I think this is one of the reasons it's so important to have close friends. We all need to have people who know us intimately, people who can tell us when they start to see us veering off the path. I think having accountability like this can help ward off certain problems with habitual sins before we get far down that path. For example, if you are the sort to drink alcohol rarely or only moderately, if your friends see you start to drink frequently and heavily they can say something. It could be so easy to justify it to yourself. After all, don't we see on TV and in the movies that college and even high school students do it all the time? Don't we sometimes see grown adults being functional alcoholics presented as somewhat normal? We need people in our real life to give us perspective, to be honest with us. It's not easy. If you don't have a relationship built on trust and mutual friendship, it can be really easy to feel judged and get defensive. If you're hearing this kind of truth from someone you don't know well, it can be easy to say "What do they know, anyway?" and ignore the truth in what they spoke.

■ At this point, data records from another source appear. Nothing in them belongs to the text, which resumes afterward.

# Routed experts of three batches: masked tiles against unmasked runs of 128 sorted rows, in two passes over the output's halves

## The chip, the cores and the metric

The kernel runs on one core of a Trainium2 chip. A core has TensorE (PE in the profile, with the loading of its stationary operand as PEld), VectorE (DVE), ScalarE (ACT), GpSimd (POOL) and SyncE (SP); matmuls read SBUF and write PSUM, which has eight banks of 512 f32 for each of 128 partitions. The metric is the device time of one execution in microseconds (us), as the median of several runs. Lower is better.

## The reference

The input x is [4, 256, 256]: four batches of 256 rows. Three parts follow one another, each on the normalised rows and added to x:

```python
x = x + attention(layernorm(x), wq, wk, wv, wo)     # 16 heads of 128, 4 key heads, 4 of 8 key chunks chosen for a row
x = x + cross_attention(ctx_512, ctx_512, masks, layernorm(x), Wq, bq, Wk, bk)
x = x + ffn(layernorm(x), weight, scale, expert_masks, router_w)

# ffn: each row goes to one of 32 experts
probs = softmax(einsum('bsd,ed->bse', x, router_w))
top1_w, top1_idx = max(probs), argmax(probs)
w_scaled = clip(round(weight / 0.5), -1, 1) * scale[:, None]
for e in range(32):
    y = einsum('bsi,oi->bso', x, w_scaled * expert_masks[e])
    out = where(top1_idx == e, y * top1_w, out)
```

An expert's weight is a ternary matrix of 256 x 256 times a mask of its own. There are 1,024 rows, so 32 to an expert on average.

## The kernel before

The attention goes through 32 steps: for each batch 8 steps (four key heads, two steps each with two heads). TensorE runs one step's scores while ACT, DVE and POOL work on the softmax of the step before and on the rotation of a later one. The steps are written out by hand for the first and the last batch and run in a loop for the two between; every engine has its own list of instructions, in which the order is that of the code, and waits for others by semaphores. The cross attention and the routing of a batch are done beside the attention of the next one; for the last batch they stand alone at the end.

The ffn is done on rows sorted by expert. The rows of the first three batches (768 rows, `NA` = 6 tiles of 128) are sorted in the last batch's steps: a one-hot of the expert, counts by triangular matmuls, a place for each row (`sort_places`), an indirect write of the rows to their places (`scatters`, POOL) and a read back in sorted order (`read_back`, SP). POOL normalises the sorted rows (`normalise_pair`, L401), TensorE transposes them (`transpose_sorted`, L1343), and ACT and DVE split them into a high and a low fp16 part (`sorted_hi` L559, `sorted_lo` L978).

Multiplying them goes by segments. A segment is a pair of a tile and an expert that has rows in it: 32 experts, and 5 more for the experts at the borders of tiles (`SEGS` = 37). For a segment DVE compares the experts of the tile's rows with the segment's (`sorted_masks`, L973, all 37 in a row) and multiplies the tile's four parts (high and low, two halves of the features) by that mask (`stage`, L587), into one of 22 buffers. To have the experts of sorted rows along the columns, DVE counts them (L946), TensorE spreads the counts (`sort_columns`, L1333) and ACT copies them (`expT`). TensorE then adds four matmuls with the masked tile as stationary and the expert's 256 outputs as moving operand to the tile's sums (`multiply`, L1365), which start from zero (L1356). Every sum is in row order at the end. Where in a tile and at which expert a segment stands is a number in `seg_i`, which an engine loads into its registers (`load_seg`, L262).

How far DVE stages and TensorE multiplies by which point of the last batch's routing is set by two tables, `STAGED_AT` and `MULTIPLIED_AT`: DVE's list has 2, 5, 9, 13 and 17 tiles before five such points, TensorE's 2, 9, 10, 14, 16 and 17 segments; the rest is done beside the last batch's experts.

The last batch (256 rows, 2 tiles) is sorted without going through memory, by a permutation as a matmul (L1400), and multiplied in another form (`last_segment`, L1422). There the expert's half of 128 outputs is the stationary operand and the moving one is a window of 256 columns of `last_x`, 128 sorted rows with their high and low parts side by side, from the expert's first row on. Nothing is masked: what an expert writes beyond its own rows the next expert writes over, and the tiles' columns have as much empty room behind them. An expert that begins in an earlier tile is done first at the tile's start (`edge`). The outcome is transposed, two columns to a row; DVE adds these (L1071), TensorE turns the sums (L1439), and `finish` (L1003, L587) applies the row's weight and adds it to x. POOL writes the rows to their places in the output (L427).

I have a friend who lives across the country, and we contact each other about once a week for some accountability stuff. We have a few specific things, but it's nice just to know I can be honest about everything. She's a safe space for me. And when I've been doing things that I'm not comfortable sharing with her, that's a really good barometer of whether or not I should be doing them. Because if I know she won't be happy to hear it, I know I shouldn't be doing it. We've talked about all sorts of things, and it goes both ways. We've also struggled with some of the same things, which helps with the whole not feeling judged thing.

It's a new year. I'm not big on making New Year's Resolutions, but I do like to look back and reflect a bit on the previous year. 2012 was filled with apartment/pest drama, but otherwise it really was a pretty good year. I've made some wonderful friends in that time, I've done a lot of things that I loved. I got to see some amazing shows, I read a lot of books, and I laughed a lot. I'm really happy to realize that my normal has shifted to a place that is mostly contentment and thankfulness. I'm so thankful for my job, my church, my friends, my family. I'm thankful that depression isn't my daily normal, even though I struggle with it sometimes. I'm thankful for fresh starts and forgiveness. I'm thankful that normal can change for the better, that there is always a bend in the road. Who knows what exciting things lie beyond?